Records from a dataset
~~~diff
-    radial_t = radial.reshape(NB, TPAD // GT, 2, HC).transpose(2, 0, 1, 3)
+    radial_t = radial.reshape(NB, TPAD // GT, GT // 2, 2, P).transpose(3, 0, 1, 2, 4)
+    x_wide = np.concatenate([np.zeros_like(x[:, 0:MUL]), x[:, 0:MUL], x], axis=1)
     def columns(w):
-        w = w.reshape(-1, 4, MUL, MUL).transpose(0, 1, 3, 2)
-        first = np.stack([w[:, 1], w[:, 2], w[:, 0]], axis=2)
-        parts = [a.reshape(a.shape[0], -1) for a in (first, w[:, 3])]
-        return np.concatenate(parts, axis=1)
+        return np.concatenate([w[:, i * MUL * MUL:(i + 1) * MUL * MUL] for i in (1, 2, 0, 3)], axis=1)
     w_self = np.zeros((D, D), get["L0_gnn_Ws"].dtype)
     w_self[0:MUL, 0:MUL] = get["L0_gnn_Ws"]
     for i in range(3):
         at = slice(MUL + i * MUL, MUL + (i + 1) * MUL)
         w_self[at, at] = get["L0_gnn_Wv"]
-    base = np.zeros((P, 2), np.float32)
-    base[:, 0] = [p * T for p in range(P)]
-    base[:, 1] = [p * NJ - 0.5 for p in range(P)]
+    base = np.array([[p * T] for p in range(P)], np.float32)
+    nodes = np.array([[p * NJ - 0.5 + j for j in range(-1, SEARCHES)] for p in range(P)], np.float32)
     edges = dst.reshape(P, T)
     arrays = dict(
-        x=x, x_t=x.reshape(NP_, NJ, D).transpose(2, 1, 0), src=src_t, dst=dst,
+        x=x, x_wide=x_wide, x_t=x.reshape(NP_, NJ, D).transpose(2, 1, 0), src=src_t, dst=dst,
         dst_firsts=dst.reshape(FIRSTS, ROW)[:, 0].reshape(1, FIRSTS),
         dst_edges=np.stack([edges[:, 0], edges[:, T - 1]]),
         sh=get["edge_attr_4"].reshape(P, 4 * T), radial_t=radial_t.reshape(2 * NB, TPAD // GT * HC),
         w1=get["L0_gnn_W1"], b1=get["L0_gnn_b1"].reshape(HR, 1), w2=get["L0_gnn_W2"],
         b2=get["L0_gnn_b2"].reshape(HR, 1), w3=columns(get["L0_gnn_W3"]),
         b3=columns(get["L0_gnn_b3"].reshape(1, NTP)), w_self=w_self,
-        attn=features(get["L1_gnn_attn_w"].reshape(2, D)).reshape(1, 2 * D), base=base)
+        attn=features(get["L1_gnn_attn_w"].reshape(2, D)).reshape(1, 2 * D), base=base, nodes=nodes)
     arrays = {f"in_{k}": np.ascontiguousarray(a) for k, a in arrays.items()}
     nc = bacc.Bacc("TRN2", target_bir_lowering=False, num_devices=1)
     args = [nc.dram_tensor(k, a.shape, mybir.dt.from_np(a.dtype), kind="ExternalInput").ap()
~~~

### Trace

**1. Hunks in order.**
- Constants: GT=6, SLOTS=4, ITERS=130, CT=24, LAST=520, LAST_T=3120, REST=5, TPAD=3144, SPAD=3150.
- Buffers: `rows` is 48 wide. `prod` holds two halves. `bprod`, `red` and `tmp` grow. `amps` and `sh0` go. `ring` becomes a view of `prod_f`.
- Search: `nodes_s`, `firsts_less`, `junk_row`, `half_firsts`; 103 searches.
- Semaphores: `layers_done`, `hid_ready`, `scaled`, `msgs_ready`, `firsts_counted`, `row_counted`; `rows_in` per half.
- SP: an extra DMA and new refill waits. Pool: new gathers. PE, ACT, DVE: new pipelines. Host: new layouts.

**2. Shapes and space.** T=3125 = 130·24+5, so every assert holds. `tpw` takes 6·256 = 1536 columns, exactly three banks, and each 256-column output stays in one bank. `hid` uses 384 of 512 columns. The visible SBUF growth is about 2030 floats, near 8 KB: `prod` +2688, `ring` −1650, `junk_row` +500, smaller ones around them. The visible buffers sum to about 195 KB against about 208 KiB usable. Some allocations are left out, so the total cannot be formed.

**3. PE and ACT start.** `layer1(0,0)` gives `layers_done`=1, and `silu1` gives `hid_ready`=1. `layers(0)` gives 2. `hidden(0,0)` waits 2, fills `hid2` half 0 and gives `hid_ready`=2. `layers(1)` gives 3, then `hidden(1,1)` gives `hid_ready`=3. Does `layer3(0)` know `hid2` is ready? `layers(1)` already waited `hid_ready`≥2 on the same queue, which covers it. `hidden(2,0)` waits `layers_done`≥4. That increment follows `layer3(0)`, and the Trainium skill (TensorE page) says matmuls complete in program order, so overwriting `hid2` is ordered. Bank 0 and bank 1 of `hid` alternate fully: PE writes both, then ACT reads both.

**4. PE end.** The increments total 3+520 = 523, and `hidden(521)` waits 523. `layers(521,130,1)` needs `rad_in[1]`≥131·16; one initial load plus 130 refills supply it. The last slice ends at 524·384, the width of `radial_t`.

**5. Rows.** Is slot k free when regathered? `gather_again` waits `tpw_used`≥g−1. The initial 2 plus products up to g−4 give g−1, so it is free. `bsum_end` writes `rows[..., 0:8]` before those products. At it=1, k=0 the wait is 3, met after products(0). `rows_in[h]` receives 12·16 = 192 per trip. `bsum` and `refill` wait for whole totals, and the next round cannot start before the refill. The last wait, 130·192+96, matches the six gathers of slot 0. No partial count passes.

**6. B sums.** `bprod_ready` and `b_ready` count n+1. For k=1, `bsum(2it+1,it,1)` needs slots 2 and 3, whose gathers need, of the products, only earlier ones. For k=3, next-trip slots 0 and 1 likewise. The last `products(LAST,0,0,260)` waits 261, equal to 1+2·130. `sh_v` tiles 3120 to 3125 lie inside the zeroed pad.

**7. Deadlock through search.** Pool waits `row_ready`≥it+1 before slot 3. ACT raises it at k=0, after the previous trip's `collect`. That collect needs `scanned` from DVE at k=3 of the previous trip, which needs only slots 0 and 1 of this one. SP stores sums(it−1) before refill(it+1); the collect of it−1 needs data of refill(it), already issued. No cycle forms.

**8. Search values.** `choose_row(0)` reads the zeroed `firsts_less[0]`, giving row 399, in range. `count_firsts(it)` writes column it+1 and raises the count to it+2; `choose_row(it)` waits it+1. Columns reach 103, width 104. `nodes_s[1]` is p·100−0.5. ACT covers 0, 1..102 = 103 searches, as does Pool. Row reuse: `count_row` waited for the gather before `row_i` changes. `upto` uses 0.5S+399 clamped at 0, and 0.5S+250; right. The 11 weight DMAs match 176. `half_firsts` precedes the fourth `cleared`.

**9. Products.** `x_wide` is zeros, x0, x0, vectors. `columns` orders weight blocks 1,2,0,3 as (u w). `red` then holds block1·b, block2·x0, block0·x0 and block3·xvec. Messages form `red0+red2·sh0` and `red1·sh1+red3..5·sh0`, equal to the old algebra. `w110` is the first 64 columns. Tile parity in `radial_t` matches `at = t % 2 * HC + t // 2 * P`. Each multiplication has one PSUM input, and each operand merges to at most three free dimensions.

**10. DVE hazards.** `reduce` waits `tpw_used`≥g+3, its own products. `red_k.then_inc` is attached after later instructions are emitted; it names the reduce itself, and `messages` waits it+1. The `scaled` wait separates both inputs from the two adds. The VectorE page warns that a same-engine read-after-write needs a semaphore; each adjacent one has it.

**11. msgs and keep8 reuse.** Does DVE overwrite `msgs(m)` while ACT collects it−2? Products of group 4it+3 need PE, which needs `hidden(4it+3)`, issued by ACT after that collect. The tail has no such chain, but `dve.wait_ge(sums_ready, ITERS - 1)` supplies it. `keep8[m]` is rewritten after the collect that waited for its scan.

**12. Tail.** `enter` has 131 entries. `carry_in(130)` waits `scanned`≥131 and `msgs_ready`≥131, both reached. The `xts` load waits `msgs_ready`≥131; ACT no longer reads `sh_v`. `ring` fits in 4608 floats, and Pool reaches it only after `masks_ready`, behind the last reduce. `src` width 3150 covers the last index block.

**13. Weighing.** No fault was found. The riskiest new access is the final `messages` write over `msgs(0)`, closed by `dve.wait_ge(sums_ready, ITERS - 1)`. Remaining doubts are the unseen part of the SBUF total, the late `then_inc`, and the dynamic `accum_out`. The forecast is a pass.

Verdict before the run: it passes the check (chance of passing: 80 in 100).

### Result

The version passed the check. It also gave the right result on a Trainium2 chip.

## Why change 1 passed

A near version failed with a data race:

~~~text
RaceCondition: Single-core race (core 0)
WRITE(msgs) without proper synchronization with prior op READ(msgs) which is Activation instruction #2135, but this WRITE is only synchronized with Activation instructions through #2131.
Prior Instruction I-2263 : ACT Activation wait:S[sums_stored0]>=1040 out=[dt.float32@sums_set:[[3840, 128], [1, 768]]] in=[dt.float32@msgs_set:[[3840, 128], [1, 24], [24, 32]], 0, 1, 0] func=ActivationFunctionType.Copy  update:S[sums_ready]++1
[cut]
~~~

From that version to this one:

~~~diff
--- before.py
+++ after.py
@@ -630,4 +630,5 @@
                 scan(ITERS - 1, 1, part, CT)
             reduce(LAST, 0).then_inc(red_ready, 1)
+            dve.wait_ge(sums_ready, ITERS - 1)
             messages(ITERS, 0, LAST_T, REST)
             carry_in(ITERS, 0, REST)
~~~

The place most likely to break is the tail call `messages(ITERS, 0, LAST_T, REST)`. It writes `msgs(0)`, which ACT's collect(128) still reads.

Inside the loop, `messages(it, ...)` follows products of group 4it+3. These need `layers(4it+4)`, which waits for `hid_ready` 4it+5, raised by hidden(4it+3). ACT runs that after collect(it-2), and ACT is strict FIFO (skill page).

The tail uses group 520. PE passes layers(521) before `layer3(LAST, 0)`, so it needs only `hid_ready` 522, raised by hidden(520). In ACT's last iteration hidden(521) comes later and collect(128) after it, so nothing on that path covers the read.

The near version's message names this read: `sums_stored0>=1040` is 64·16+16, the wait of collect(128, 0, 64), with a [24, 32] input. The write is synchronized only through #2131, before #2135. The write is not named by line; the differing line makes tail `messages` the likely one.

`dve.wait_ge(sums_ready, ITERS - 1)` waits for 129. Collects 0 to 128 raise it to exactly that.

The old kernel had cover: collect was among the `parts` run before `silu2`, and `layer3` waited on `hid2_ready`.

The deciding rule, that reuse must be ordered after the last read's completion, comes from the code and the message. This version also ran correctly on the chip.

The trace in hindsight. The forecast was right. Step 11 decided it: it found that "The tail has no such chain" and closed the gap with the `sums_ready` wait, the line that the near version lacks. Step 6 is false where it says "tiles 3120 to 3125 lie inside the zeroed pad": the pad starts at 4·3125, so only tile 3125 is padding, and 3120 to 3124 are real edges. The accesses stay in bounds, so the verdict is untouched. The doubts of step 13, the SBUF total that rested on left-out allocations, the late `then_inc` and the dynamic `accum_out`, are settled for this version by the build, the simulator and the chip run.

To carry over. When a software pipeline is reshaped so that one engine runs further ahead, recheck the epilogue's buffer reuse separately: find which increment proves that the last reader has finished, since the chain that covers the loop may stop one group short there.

Task goal
One stretch of the lines above is wanted, from the line that contains "No cycle forms." through the line that contains "three free dimensions.". Output it exactly.

Your solution
**7. Deadlock through search.** Pool waits `row_ready`≥it+1 before slot 3. ACT raises it at k=0, after the previous trip's `collect`. That collect needs `scanned` from DVE at k=3 of the previous trip, which needs only slots 0 and 1 of this one. SP stores sums(it−1) before refill(it+1); the collect of it−1 needs data of refill(it), already issued. No cycle forms.

**8. Search values.** `choose_row(0)` reads the zeroed `firsts_less[0]`, giving row 399, in range. `count_firsts(it)` writes column it+1 and raises the count to it+2; `choose_row(it)` waits it+1. Columns reach 103, width 104. `nodes_s[1]` is p·100−0.5. ACT covers 0, 1..102 = 103 searches, as does Pool. Row reuse: `count_row` waited for the gather before `row_i` changes. `upto` uses 0.5S+399 clamped at 0, and 0.5S+250; right. The 11 weight DMAs match 176. `half_firsts` precedes the fourth `cleared`.

**9. Products.** `x_wide` is zeros, x0, x0, vectors. `columns` orders weight blocks 1,2,0,3 as (u w). `red` then holds block1·b, block2·x0, block0·x0 and block3·xvec. Messages form `red0+red2·sh0` and `red1·sh1+red3..5·sh0`, equal to the old algebra. `w110` is the first 64 columns. Tile parity in `radial_t` matches `at = t % 2 * HC + t // 2 * P`. Each multiplication has one PSUM input, and each operand merges to at most three free dimensions.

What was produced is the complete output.